Besonders Jan zeigte sich von der Vorliebe seines besten Freundes für das tschechische Mädchen alles andere als begeistert. Er ist vorbehaltlos auf Linie der Partei, hält abweichende Meinungen und Ansichten für Verrat am Vaterland. Die Lage schien sich etwas zu beruhigen, als sich Christoph durch seinen Klassenlehrer dazu genötigt sah, in die Hitlerjugend einzutreten. Durch Bekanntwerden der Ereignisse in Berlin, den nur halb geglückten Staatsstreich und den Aufruf Himmlers zum Widerstand gegen die Putschisten, traten die Unterschiede zwischen den Freunden jedoch ungehemmt hervor und führten sogar zum Bruch zwischen den besten Freunden Christoph und Jan.

Am Ende wurde Christoph von Jan dazu aufgefordert, sich ihm anzuschließen und gegen die Berliner Putschregierung zu kämpfen. Letzterer war entsetzt von dieser Vorstellung und lehnte ab. Als sich Freunde am späten Abend in einer dunklen Augsburger Gasse trennten, blieb ungewiss, ob und unter welchen Umständen sie sich jemals wieder begegnen würden.

Kapitel 1

29. September 1938

Er hatte noch nicht einmal einen Fuß aus der U-Bahn gesetzt, da bemerkte er auch schon die bewaffneten Sicherungsposten.

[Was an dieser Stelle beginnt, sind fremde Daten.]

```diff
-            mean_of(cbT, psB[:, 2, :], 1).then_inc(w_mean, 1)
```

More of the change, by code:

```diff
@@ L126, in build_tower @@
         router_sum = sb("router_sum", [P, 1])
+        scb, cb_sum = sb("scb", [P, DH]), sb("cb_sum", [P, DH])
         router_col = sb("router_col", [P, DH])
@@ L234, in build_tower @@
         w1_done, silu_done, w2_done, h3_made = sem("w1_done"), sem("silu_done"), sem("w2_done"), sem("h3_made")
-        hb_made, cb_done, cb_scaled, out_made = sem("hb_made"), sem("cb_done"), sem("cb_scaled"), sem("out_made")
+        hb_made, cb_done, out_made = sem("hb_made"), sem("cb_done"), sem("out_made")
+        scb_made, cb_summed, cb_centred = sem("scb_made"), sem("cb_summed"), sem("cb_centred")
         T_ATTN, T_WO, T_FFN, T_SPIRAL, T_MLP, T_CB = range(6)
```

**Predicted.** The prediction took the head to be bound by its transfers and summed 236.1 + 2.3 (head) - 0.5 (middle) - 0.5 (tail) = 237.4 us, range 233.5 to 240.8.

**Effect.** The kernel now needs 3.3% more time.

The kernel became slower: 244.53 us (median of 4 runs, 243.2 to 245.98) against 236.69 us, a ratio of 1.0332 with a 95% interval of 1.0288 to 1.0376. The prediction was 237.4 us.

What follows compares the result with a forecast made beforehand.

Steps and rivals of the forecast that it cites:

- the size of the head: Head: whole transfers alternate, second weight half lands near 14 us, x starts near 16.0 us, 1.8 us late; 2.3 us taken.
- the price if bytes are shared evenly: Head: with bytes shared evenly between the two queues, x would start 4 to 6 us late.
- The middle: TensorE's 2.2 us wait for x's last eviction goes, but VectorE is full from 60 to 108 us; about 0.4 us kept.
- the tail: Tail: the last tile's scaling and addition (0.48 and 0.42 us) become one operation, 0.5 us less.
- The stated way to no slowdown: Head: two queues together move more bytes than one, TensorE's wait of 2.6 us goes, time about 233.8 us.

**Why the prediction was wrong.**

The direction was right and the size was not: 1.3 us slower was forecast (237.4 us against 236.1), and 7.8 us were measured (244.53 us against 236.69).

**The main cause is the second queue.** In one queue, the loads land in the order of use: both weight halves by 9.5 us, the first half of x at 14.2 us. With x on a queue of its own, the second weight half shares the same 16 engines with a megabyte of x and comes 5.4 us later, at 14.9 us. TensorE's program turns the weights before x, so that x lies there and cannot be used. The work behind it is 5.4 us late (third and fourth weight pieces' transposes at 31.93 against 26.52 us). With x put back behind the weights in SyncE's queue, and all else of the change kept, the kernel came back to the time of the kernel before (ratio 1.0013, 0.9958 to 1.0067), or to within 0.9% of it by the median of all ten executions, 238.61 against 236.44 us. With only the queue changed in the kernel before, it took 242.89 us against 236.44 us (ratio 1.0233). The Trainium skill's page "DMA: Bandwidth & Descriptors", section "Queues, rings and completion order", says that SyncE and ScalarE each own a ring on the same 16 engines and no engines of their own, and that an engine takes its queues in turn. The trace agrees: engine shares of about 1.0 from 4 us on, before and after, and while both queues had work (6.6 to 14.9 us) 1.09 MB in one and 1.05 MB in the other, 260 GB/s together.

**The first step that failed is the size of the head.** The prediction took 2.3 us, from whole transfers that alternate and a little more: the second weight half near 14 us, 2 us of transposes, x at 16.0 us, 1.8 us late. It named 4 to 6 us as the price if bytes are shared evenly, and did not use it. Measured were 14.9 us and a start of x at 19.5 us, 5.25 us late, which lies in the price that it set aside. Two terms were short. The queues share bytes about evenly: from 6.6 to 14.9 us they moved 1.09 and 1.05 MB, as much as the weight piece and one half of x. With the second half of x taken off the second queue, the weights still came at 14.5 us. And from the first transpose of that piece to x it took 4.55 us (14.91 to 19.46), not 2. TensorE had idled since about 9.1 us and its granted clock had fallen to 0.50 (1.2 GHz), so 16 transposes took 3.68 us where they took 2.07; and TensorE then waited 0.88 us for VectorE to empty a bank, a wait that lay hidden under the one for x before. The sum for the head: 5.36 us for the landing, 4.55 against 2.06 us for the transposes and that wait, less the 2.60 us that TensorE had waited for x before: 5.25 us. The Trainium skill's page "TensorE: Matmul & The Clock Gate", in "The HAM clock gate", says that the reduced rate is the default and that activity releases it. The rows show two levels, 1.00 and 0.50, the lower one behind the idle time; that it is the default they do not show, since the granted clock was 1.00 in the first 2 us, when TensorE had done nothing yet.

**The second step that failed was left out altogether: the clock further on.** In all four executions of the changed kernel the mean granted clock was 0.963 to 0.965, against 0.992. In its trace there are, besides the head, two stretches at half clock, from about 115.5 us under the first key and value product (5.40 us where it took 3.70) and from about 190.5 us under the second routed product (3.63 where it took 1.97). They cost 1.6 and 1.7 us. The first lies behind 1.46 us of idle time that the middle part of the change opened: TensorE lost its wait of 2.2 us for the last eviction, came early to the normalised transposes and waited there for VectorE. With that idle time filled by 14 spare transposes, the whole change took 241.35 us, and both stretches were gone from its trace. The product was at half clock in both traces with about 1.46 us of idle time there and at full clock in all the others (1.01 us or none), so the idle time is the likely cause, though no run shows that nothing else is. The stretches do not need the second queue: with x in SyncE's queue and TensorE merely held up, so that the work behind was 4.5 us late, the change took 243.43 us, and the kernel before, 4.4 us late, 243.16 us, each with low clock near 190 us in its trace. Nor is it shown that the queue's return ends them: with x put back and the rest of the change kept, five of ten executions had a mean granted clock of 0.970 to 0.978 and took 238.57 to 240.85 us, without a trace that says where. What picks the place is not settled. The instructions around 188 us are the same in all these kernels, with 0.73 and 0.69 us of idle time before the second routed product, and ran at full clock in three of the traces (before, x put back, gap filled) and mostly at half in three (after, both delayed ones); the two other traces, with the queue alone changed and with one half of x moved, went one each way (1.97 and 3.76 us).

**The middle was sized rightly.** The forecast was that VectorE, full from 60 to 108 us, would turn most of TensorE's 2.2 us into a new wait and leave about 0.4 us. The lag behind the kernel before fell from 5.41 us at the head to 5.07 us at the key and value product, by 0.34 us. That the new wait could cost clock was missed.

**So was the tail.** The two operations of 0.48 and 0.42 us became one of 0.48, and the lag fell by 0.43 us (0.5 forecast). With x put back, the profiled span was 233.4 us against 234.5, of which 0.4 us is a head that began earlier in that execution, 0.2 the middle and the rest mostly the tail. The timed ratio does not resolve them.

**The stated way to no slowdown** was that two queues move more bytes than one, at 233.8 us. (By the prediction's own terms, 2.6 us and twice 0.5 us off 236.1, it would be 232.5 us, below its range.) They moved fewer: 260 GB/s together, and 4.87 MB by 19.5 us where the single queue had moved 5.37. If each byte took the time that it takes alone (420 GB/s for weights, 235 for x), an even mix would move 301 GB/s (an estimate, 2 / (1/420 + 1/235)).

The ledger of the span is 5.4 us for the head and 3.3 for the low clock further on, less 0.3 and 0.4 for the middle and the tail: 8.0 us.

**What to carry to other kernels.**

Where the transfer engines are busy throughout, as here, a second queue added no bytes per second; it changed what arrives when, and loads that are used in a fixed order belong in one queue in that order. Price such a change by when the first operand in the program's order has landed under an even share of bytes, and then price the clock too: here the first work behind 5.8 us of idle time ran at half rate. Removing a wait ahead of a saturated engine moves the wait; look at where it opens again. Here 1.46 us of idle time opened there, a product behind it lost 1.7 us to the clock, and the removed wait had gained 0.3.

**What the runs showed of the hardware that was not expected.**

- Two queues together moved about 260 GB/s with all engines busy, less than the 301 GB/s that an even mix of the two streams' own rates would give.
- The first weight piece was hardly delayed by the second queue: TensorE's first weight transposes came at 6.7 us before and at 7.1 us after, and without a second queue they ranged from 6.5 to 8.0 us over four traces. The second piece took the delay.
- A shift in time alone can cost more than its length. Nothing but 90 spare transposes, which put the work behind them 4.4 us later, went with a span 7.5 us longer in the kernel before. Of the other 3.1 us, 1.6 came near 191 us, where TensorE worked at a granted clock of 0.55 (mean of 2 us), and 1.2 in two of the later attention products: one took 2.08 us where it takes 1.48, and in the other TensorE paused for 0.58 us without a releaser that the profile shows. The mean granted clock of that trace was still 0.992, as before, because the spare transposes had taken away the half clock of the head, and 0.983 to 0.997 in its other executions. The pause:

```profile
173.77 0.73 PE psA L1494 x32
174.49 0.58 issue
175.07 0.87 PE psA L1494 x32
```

Zwei Wehrmachtssoldaten standen auf dem Bahnsteig und beäugten misstrauisch die ein- und aussteigenden Fahrgäste. Der eine hielt seinen Karabiner 98k bedrohlich in der Armbeuge, jederzeit darauf gefasst, ihn in Anschlag zu bringen und möglichen Bedrohungen mit aller Härte zu begegnen. Der andere, einen guten Kopf größer als sein Kamerad, hatte seinen Karabiner geschultert und ließ seinen Blick gelangweilt durch den Bahnhof schweifen.

Auch die beiden Ausgänge wurden von Posten bewacht. Besonders auffällig daran war, dass man dem einen davon sichtlich mehr Beachtung schenkte als dem anderen. Selbst ein nicht ortskundiger Besucher hätte daher sofort gewusst, welchen der Ausgänge er zu nehmen hatte: nämlich denjenigen, dem nur noch ein Schlagbaum gefehlt hätte, um dem Grenzübergang zu einem benachbarten Staat zu gleichen.

Als Hans Oster aus dem Wagen trat, zog er sofort die Aufmerksamkeit der Soldaten auf dem Bahnsteig auf sich. In den Augen des kleineren bemerkte er ein Funkeln, das für einen kurzen Moment wie ein Alarmsignal aufblitzte. Er wurde routiniert in Augenschein genommen und in kaum einer Sekunde fachmännisch von oben bis unten gemustert. Dann schien er die Inspektion erfolgreich bestanden zu haben, denn der Soldat straffte sich unmerklich und grüßte ihn mit einem knappen Nicken. Oster erwiderte das Nicken und musste schmunzeln, als er im Vorübergehen das gelangweilte Gesicht des Größeren streifte; es gab sicher Interessanteres, als im Zwielicht der U-Bahnstation auf Streife zu gehen.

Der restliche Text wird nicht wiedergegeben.